Hyperestrogenism, hyperestrogenic state, or estrogen excess, is a medical condition characterized by an excessive amount of estrogenic activity in the body.[1]

Signs and symptoms

Signs of hyperestrogenism may include heightened levels of one or more of the estrogen sex hormones (usually estradiol and/or estrone), lowered levels of follicle-stimulating hormone and/or luteinizing hormone (due to suppression of the hypothalamic–pituitary–gonadal axis by estrogen), and lowered levels of androgens such as testosterone (generally only relevant to males).[1] Symptoms of the condition in women may consist of menstrual irregularities, amenorrhea, abnormal vaginal bleeding, and enlargement of the uterus and breasts.[1][2] It may also present as isosexual precocity in children[1][2] and as hypogonadism, gynecomastia, feminization, impotence, and loss of libido in males.[3] If left untreated, hyperestrogenism may increase the risk of estrogen-sensitive cancers such as breast cancer later in life.

Causes

Hyperestrogenism can be caused by ovarian tumors,[2] genetic conditions such as aromatase excess syndrome (also known as familial hyperestrogenism), or overconsumption of exogenous sources of estrogen, including medications used in hormone replacement therapy and hormonal contraception.[3] Liver cirrhosis is another cause, though through lowered metabolism of estrogen, not oversecretion or overconsumption like the aforementioned.

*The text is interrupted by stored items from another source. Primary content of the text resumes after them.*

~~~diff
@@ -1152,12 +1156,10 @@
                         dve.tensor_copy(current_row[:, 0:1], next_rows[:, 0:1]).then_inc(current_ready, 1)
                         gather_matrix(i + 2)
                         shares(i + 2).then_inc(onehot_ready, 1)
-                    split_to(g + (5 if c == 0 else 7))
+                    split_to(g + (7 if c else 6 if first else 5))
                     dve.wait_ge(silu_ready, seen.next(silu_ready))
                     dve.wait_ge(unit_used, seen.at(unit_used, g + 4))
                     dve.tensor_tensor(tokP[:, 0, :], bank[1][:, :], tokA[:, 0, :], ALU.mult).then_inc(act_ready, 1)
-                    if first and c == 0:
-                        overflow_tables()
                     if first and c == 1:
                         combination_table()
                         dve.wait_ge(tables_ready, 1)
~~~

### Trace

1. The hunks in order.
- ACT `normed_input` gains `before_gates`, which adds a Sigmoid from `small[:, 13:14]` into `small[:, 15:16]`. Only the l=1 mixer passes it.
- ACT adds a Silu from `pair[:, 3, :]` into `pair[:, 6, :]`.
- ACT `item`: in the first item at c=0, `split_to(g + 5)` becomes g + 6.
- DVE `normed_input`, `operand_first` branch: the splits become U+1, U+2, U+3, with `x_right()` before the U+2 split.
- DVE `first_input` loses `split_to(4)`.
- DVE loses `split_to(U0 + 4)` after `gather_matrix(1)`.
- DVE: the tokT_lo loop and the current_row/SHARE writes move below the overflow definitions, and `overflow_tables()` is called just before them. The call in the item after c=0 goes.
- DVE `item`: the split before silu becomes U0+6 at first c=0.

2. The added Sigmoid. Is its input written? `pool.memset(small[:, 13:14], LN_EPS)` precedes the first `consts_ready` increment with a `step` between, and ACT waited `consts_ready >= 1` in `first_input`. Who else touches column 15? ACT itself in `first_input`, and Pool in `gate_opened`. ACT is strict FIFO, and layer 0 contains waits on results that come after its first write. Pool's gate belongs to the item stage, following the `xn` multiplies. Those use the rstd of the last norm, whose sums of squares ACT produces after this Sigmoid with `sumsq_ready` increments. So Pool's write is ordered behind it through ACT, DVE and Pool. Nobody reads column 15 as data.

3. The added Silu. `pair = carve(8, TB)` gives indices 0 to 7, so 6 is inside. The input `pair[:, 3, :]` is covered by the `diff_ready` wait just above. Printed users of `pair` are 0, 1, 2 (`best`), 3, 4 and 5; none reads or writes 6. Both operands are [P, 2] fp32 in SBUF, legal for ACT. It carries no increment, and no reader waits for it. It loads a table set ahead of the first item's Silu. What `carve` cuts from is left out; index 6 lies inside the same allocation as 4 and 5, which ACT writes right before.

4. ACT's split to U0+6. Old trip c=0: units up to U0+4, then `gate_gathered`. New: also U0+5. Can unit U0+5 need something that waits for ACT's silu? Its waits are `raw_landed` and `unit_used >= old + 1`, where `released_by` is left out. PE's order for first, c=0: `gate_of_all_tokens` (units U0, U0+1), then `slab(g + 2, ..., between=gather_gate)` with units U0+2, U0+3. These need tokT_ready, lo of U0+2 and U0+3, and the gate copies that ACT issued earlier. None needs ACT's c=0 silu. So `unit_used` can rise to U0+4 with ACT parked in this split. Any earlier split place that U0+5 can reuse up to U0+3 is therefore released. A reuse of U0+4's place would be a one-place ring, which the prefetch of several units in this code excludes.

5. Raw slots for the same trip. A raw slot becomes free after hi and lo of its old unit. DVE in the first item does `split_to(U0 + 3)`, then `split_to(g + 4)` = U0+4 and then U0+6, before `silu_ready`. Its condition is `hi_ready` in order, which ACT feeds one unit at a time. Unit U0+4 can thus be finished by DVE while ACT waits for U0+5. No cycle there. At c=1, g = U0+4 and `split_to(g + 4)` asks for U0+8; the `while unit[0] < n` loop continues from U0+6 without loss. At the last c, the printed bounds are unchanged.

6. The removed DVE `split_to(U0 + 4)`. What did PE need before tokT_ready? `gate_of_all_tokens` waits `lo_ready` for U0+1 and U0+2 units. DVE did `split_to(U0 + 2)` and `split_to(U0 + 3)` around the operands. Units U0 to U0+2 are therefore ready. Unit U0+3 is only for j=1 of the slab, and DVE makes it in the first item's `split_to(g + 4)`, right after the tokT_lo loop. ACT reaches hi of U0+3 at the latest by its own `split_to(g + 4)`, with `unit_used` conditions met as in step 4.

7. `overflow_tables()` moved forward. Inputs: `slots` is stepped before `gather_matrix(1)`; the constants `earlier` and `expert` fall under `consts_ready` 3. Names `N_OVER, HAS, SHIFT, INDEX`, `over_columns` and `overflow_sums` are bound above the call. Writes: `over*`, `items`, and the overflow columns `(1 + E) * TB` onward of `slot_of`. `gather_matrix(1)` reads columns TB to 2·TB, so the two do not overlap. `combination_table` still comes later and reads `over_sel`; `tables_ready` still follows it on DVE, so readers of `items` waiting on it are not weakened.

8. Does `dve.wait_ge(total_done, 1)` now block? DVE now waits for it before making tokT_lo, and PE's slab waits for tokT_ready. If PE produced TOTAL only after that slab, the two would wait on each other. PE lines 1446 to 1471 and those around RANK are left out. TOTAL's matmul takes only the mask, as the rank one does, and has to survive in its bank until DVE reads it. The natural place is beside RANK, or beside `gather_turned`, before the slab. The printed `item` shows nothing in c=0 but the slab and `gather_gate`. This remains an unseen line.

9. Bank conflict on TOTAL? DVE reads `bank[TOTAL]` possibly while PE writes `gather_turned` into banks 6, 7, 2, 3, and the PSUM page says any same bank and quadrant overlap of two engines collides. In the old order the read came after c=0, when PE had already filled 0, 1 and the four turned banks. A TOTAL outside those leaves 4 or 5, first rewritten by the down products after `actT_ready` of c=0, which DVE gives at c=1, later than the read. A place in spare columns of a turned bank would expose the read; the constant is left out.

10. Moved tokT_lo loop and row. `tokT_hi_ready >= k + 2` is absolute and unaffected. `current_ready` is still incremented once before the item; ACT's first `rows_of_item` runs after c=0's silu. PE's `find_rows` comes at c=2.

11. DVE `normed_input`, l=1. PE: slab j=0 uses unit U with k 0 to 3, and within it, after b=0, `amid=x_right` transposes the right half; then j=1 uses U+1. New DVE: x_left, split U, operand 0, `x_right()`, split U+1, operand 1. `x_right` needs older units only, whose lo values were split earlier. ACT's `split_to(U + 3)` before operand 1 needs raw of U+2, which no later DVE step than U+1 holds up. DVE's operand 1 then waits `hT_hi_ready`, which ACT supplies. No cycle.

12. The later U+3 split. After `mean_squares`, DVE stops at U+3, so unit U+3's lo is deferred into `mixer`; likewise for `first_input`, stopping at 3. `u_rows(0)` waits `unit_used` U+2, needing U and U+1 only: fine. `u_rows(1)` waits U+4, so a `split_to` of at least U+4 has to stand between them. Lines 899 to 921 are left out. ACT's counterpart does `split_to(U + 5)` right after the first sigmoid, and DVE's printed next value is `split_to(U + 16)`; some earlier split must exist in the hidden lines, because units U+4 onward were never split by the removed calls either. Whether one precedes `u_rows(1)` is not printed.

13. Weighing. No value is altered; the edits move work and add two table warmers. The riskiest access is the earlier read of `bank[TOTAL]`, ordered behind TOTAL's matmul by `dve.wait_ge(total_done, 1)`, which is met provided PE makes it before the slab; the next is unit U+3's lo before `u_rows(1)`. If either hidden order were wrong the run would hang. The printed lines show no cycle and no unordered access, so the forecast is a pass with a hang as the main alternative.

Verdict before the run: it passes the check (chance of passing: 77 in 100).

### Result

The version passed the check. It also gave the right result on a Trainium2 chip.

It's necessary to know that exists two kind of hyperestrogenism: Absolute (more concentration than usual of estrogen) and relative (we can have a normal concentration of estrogen, but it's higher with respect to progesterone). An example of absolute hyperestrogenism could be: persistent follicles that later undergo atresia without ovulating; and the example of relative hyperestrogenism: luteal insufficiency.

Diagnosis

Treatments

Treatment may consist of surgery in the case of tumors,[1] lower doses of estrogen in the case of exogenously-mediated estrogen excess, and estrogen-suppressing medications like gonadotropin-releasing hormone analogues and progestogens. In addition, androgens may be supplemented in the case of males.

References

Norman Lavin (1 April 2009). Manual of Endocrinology and Metabolism. Lippincott Williams & Wilkins. p. 274. ISBN 978-0-7817-6886-3. Retrieved 5 June 2012.
Ricardo V. Lloyd (14 January 2010). Endocrine Pathology:: Differential Diagnosis and Molecular Advances. Springer. p. 316. ISBN 978-1-4419-1068-4. Retrieved 5 June 2012.
Lewis R. Goldfrank; Neal Flomenbaum (24 March 2006). Goldfrank's Toxicologic Emergencies. McGraw-Hill Professional. p. 443. ISBN 978-0-07-147914-1. Retrieved 5 June 2012.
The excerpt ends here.